Zanu PF, Madhuku said was currently hiding behind the sanctions mantra for its inability to resuscitate the country's economy.

"Zanu PF is using the sanctions mantra as an excuse for its economic failures. I want sanctions removed so that it will not have any excuses for failing to run the country," he said.

He also rapped President Emmerson Mnangagwa for failing to turn around the country's economic fortunes since his election in 2018.

"Since Mnangagwa assumed the reins of power, lives for ordinary Zimbabweans have turned for the worst. There is no success to speak of as he has totally failed," he said.

He has repeatedly been accused of having links with Zanu PF, a claim he denied in Kwekwe.

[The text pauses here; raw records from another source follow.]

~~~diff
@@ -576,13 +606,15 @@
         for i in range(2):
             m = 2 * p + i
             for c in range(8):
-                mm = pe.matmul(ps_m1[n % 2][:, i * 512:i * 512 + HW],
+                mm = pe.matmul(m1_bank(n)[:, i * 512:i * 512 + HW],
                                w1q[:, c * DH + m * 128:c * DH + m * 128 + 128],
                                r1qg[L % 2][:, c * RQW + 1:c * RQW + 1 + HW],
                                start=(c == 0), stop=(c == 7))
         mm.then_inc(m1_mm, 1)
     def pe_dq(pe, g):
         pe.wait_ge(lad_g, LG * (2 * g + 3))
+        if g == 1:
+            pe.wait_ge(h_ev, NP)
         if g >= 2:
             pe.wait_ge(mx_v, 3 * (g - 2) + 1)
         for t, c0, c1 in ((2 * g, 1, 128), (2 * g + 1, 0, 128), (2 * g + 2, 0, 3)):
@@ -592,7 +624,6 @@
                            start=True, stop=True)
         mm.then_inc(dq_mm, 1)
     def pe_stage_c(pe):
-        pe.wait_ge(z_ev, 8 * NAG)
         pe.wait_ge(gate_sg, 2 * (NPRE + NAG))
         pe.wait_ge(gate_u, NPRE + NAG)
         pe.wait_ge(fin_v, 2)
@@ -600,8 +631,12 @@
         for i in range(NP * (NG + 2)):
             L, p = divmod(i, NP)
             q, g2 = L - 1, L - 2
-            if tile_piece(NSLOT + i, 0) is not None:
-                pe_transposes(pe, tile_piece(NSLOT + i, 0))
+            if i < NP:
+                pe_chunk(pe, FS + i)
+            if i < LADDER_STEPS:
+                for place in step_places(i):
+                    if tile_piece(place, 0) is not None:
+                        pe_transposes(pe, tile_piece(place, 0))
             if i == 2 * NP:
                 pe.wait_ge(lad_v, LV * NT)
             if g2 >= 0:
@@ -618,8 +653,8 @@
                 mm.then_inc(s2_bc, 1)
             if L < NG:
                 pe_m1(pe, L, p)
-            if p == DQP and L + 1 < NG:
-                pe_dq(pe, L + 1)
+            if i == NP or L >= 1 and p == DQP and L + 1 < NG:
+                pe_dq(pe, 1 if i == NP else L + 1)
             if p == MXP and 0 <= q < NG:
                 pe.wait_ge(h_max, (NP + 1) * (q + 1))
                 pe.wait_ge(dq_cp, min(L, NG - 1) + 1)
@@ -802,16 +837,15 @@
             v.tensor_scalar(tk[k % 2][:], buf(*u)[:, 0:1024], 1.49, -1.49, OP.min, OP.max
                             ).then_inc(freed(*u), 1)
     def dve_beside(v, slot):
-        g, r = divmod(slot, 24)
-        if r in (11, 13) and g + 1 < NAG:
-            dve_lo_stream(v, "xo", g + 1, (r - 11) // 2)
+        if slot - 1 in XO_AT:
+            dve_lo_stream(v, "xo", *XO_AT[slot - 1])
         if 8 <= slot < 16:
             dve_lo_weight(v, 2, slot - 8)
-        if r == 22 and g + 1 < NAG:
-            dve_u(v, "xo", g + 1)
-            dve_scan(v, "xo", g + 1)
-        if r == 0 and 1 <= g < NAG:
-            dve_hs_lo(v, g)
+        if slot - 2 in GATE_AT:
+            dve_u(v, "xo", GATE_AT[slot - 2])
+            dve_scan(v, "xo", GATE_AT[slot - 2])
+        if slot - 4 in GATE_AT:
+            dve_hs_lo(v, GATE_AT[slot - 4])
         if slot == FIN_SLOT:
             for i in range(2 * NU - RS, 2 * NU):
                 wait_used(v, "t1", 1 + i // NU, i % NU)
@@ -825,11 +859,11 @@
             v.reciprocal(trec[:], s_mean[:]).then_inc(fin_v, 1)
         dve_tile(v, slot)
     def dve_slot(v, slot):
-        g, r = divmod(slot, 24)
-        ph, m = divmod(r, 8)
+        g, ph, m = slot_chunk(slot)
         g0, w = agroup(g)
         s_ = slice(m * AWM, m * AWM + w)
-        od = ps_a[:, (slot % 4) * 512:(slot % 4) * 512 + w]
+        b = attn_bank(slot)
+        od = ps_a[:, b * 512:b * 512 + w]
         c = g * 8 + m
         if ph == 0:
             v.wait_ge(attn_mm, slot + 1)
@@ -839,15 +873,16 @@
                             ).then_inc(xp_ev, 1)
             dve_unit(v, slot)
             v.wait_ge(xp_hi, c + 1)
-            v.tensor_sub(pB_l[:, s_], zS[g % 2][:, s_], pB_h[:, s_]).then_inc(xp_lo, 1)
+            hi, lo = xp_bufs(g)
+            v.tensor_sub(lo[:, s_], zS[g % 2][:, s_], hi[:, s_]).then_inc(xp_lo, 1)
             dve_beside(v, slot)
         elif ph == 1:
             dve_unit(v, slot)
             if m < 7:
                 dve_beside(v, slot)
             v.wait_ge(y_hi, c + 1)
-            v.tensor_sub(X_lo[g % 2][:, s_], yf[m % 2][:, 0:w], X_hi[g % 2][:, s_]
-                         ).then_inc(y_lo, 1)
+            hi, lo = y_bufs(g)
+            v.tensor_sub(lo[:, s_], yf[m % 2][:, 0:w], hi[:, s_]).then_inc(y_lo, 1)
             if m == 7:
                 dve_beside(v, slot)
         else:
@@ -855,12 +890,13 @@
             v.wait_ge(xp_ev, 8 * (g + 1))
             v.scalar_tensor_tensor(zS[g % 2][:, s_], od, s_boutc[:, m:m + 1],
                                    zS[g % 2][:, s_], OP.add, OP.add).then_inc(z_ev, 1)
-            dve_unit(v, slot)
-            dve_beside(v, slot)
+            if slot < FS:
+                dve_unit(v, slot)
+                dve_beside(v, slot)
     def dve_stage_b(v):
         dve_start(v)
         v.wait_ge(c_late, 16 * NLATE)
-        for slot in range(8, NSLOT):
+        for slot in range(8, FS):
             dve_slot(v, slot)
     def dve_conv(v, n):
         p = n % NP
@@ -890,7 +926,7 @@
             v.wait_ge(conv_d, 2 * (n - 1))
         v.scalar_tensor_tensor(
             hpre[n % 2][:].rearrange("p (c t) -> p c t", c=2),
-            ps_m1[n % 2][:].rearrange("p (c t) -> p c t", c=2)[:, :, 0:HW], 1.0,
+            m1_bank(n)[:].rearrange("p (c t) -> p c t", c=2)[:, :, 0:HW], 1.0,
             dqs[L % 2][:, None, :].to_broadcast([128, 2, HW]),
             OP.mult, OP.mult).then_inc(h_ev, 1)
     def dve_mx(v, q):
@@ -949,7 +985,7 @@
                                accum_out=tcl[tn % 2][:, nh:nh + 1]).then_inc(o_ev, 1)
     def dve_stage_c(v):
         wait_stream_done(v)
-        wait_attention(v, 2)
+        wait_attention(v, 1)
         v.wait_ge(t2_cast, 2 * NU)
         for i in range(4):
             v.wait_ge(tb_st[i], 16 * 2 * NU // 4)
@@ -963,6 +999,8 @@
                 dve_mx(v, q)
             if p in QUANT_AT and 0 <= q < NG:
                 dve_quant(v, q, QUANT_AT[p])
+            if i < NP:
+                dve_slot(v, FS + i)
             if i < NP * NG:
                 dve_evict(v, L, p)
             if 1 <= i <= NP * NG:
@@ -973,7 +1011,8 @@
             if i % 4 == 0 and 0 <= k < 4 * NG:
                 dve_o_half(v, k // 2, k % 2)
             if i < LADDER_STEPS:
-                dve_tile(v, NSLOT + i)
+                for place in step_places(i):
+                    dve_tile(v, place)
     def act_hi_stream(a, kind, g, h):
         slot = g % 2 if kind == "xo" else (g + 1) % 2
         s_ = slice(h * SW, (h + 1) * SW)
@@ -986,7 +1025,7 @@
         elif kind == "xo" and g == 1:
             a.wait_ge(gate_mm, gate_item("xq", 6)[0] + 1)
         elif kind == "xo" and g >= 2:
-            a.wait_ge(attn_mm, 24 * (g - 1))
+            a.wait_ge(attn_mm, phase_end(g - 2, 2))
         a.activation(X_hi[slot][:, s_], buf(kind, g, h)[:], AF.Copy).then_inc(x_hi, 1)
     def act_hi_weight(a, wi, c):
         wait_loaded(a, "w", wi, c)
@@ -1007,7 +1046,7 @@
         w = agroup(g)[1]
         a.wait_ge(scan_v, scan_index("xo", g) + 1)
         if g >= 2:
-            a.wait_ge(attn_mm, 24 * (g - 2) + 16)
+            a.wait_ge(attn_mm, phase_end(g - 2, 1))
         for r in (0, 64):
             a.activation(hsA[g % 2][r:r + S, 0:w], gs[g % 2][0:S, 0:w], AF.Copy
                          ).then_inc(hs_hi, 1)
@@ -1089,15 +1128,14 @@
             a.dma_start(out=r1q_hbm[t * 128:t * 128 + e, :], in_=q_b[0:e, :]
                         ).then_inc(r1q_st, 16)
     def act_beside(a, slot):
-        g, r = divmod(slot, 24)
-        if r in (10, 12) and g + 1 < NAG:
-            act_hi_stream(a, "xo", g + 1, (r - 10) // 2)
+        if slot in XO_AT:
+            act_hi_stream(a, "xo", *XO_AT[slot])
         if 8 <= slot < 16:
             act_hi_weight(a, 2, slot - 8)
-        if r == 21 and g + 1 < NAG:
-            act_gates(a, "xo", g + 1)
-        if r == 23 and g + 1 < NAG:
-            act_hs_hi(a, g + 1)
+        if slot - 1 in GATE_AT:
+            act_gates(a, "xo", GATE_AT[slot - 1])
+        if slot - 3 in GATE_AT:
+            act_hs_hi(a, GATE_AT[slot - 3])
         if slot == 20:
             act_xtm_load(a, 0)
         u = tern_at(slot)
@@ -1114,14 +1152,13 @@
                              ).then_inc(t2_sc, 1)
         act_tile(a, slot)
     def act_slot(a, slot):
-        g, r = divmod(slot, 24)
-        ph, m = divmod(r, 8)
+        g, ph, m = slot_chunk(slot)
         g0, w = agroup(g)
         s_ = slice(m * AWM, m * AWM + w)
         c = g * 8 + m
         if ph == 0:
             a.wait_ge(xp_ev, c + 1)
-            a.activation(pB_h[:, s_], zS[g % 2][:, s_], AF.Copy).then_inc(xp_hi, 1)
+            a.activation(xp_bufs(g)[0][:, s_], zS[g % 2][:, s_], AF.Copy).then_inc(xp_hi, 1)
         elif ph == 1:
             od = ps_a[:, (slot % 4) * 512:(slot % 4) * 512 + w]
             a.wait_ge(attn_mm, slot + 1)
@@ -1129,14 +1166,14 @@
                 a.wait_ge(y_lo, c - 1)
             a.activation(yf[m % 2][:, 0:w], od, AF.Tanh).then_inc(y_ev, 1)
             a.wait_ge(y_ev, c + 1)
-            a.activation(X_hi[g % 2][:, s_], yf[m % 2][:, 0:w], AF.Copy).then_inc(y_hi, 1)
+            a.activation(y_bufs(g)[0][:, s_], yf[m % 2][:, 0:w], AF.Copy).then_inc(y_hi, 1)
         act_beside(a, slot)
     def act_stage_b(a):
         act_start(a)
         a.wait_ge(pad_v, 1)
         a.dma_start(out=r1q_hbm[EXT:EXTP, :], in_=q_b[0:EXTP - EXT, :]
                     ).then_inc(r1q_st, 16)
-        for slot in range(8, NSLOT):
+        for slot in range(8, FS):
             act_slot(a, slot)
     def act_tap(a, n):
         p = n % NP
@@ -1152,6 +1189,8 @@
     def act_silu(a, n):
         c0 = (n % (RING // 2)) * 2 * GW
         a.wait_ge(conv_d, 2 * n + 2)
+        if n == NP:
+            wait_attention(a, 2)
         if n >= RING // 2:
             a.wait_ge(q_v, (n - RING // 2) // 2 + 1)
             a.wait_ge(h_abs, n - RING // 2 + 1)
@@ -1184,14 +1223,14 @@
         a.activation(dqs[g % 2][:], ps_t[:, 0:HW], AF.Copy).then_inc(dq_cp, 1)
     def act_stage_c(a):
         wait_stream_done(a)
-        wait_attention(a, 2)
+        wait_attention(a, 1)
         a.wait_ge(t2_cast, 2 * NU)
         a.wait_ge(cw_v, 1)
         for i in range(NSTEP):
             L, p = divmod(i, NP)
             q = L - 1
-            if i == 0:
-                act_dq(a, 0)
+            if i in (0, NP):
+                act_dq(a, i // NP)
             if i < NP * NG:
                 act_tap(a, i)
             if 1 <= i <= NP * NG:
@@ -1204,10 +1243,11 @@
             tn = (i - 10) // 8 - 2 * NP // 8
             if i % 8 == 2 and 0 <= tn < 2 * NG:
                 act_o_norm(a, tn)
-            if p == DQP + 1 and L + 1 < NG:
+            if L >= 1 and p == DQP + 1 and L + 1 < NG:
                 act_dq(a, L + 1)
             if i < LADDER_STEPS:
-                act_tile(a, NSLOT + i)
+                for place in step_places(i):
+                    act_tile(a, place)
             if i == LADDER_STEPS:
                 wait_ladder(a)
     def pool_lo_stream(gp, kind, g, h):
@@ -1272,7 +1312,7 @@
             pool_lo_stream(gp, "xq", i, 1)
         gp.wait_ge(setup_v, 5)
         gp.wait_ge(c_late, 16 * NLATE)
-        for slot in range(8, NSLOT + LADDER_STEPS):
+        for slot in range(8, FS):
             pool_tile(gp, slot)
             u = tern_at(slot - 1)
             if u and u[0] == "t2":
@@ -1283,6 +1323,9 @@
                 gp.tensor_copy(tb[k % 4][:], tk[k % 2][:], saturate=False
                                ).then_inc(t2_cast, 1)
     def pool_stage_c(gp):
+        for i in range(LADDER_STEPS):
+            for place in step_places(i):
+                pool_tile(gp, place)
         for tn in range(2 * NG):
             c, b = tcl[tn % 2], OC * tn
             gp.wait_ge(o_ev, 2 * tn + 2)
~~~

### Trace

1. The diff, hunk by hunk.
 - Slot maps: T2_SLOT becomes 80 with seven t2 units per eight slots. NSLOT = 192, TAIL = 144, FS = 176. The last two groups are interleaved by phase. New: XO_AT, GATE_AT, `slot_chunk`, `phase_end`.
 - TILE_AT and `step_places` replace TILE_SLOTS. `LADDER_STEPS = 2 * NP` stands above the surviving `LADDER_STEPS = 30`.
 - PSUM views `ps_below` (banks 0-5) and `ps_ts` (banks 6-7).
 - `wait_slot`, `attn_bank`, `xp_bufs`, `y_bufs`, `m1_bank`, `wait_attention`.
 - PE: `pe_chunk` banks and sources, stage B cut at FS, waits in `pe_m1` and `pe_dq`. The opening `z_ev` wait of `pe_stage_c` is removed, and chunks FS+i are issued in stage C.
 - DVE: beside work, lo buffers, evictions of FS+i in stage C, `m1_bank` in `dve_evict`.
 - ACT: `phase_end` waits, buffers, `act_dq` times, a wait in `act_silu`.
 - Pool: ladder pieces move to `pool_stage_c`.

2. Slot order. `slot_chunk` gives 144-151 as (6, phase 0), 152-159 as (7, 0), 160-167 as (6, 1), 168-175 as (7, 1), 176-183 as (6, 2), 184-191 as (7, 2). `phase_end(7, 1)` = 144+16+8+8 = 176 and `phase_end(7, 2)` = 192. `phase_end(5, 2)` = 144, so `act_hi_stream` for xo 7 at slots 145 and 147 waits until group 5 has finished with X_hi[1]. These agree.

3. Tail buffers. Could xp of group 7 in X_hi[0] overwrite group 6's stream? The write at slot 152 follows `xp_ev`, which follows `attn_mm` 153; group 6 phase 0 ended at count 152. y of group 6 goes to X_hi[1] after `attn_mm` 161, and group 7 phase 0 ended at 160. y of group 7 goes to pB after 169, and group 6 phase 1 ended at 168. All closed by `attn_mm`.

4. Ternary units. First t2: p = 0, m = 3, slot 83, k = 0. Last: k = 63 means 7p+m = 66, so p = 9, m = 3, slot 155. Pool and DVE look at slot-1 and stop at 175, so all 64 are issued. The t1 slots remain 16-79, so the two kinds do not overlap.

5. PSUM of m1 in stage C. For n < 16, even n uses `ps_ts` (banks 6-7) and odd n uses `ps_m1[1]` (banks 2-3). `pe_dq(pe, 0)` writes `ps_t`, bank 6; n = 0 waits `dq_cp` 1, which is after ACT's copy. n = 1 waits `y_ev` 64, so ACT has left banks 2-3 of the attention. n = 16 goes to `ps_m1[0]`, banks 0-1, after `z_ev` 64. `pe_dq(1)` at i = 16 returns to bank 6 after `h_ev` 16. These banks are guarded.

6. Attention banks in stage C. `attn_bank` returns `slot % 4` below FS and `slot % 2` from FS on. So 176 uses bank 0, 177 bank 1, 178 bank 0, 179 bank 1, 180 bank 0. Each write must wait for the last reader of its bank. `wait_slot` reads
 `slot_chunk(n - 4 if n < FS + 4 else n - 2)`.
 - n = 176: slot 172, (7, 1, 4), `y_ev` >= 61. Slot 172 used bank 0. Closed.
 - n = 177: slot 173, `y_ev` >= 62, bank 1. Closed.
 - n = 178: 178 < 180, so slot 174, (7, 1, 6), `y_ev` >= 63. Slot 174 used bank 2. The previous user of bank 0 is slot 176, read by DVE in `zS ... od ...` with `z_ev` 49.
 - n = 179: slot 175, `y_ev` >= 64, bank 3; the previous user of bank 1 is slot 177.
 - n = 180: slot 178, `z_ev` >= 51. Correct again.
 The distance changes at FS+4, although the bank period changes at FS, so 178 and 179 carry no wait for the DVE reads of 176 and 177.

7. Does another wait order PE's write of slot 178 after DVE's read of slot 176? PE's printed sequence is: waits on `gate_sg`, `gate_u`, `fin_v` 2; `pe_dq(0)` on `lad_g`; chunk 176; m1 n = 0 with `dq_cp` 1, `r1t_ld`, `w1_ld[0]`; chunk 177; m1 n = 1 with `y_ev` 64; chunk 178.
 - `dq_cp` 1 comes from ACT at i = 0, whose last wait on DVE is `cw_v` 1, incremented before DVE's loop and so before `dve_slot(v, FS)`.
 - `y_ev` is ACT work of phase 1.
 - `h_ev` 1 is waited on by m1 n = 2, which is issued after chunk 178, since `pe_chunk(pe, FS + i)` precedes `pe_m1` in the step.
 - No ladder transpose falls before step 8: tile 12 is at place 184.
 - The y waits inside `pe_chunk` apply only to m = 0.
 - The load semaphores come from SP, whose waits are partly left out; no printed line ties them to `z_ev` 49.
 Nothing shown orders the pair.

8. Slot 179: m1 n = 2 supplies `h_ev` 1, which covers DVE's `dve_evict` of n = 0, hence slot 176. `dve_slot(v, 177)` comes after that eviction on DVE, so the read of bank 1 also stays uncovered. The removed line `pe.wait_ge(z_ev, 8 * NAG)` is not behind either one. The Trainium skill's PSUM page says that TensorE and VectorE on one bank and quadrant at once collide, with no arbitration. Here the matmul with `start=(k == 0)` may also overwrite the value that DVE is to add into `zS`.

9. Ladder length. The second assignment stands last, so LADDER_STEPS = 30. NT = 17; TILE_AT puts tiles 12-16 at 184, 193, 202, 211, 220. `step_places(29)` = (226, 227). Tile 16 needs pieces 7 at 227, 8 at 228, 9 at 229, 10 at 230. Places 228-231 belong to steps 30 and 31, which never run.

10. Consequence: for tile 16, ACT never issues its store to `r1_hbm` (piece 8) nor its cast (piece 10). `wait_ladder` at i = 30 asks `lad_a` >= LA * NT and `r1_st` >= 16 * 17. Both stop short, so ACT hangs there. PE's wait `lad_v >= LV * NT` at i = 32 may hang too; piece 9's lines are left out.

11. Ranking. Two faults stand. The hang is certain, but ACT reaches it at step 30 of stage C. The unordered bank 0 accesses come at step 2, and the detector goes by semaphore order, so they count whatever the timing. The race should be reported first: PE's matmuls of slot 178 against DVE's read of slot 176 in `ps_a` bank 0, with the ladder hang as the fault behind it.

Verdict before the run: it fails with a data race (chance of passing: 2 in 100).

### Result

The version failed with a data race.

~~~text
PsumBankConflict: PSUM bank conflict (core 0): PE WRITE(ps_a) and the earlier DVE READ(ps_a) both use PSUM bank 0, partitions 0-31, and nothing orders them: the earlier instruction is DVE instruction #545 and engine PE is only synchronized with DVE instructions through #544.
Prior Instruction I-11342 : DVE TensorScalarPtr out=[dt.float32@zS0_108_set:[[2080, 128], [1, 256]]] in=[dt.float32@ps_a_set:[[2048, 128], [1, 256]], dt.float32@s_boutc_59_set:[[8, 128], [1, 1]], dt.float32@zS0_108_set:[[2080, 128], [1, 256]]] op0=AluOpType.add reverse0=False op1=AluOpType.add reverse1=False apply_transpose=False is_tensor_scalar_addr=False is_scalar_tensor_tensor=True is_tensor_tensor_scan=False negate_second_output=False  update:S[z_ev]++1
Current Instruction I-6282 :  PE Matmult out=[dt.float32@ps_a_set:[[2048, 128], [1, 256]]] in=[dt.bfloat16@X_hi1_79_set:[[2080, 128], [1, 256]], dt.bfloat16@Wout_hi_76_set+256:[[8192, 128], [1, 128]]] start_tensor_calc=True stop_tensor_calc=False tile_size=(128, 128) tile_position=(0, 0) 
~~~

Madhuku is a member of the Political Actors Dialogue (POLAD), a brainchild of Mnangagwa which is a grouping of Zanu PF and several other fringe parties whose leaders contested in the 2018 presidential election.

"The first time I met Mnangagwa was through the (Kgalema) Motlanthe Commission that was the first time we had that engagement. I was part of that commission because of my expertise and background in law. In fact, Mnangagwa appointed me in that commission to give it an image that it was not a Zanu PF project. In that regard I cannot be Zanu PF," he said.

Madhuku said his role in the Motlanthe Commission was a reflection that he doesn't belong to Mnangagwa's Zanu PF.

"I don't belong to ED, my role in the Motlanthe Commission is a testament to that. The Motlanthe Commission came up with recommendations to save the country. When we worked in the commission, we only wanted to find the truth," he said.

The commission was looking into the shooting of civilians in August 2018 after the Zimbabwe Electoral Commission (ZEC) had delayed in announcing the presidential results. Several people were killed and scores were injured.

Turning to POLAD, Madhuku said it was also not a Mnangagwa project.

"That was not a Mnangagwa project but a platform where leaders of political parties meet to discuss challenges besetting the country. What is wrong with meeting and discussing issues? So it's a wrong perception to take POLAD as a Mnangagwa project," he said.